При внедрении политики криптографии должны быть учтены правила и национальные ограничения, применяемые к использованию средств криптографии в разных частях мира и перемещению через границы зашифрованной информации.
Средства криптографии могут использоваться для достижения разных целей ИБ, например:
— конфиденциальности — шифрованием чувствительной или критичной информации как хранимой, так и передаваемой;
— целостности / достоверности — использованием цифровых подписей или кодов аутентификации сообщений для проверки целостности или аутентичности хранимой или передаваемой чувствительной или критичной информации;
— неотказуемости — использованием методов криптографии для получения подтверждения того, что событие или действие имело место;
— аутентификации — использованием методов криптографии для удостоверения пользователей и других системных объектов, запрашивающих доступ к системным пользователям, объектам и ресурсам или работающих с ними.
Выбор надлежащих средств криптографии должен рассматриваться как часть обширного процесса оценки риска и выбора мер защиты. Эта оценка может быть использована для определения соответствия средства криптографии, какой тип защиты надо применить и для какой цели и бизнес-процесса.
Политика использования средств криптографии необходима для обеспечения максимума преимуществ и минимума рисков от их использования, а также для предотвращения неправильного использования.
Управление ключами
Меры и средства
Политика использования, защиты и срока действия криптоключей должна быть разработана и внедрена на протяжении всего их жизненного цикла.
Рекомендации по реализации
Политика должна содержать требования по управлению криптоключами на протяжении всего их жизненного цикла, включая генерацию, хранение, архивирование, получение, распределение, изъятие и уничтожение ключей.
Криптоалгоритмы, длины ключа и правила использования должны выбираться, исходя из наилучшего практического опыта.

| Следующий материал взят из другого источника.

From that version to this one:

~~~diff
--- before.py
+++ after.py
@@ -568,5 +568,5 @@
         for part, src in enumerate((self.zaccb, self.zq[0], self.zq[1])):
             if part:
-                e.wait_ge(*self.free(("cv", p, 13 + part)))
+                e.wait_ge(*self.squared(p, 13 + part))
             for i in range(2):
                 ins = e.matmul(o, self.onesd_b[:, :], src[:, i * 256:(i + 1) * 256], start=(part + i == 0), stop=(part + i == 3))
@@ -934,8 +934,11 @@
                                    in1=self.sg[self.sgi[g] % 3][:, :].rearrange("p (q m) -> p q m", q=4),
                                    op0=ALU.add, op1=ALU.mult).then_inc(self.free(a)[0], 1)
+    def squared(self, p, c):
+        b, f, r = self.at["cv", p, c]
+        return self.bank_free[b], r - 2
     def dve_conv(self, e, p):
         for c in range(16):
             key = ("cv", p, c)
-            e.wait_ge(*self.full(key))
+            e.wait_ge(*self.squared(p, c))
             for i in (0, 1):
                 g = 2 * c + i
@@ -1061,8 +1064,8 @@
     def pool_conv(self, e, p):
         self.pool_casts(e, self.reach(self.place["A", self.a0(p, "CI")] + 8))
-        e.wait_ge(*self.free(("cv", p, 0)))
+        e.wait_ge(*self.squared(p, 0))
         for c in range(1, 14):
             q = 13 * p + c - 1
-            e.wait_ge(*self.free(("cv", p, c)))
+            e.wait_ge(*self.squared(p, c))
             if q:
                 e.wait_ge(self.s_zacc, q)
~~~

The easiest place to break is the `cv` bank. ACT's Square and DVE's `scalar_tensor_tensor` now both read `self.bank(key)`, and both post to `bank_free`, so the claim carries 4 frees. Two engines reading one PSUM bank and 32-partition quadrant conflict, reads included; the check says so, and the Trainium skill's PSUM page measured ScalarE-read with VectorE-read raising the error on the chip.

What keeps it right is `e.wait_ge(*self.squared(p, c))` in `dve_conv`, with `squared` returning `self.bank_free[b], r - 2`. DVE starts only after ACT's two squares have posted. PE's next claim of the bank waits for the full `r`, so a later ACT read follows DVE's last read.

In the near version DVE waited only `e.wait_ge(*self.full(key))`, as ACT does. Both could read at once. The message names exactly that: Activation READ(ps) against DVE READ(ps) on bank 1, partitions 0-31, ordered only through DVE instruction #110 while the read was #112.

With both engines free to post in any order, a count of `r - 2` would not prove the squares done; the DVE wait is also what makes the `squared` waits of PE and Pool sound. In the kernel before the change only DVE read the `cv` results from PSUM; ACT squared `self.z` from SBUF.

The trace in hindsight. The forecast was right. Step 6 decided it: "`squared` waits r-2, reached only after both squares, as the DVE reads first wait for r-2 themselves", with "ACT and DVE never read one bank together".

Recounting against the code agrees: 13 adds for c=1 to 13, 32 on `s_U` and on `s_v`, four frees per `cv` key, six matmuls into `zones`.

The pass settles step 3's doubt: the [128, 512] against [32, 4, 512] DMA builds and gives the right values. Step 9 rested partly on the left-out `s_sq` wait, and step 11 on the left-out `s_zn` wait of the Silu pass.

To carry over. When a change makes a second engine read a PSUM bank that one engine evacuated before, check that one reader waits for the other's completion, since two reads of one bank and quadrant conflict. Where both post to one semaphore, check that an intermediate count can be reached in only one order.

Соответствующее управление ключами требует безопасных процессов для генерации, хранения, архивирования, получения, распределения, изъятия и уничтожения криптоключей.
Все криптоключи должны быть защищены от модификации и утери. Кроме того, секретный и личный ключи требуют защиты от несанкционированного использования, а также разглашения. Оборудование для генерации, хранения и архивирования ключей должно быть защищено физически.
Система управления ключами должна быть основана на согласованном множестве стандартов, процедур и безопасных методов для:
— генерации ключей для различных криптосистем и приложений;
— изготовления и получения сертификатов открытых ключей;
— рассылки ключей предполагаемым пользователям, включая обучение активации ключей после получения;
— хранения ключей, включая обучение авторизованных пользователей получению доступа к ключам;
— замены или обновления ключей, включая правила и сроки замены ключей;
— действий в отношении скомпрометированных ключей;
— аннулирования ключей, включая порядок изъятия и деактивации, например, при компрометации ключей или увольнении пользователя (в каком случае ключи должны быть также архивированы);
— восстановления ключей, которые были утеряны или испорчены;
— резервного копирования или архивирования ключей;
— уничтожения ключей;
— регистрации и аудита действий, связанных с управлением ключами.
Для снижения вероятности неправильного использования ключей их даты активации и деактивации должны быть определены таким образом, чтобы они использовались только на протяжении того времени, которое определено политикой управления ключами.
7. Физическая и экологическая безопасность
Физическую и экологическую безопасность определяют следующие составляющие:
— зоны безопасности;
— безопасность оборудования.
7.1. Зоны безопасности
Цель: Предотвратить несанкционированный физический доступ, повреждение и вмешательство в информацию и средства обработки информации.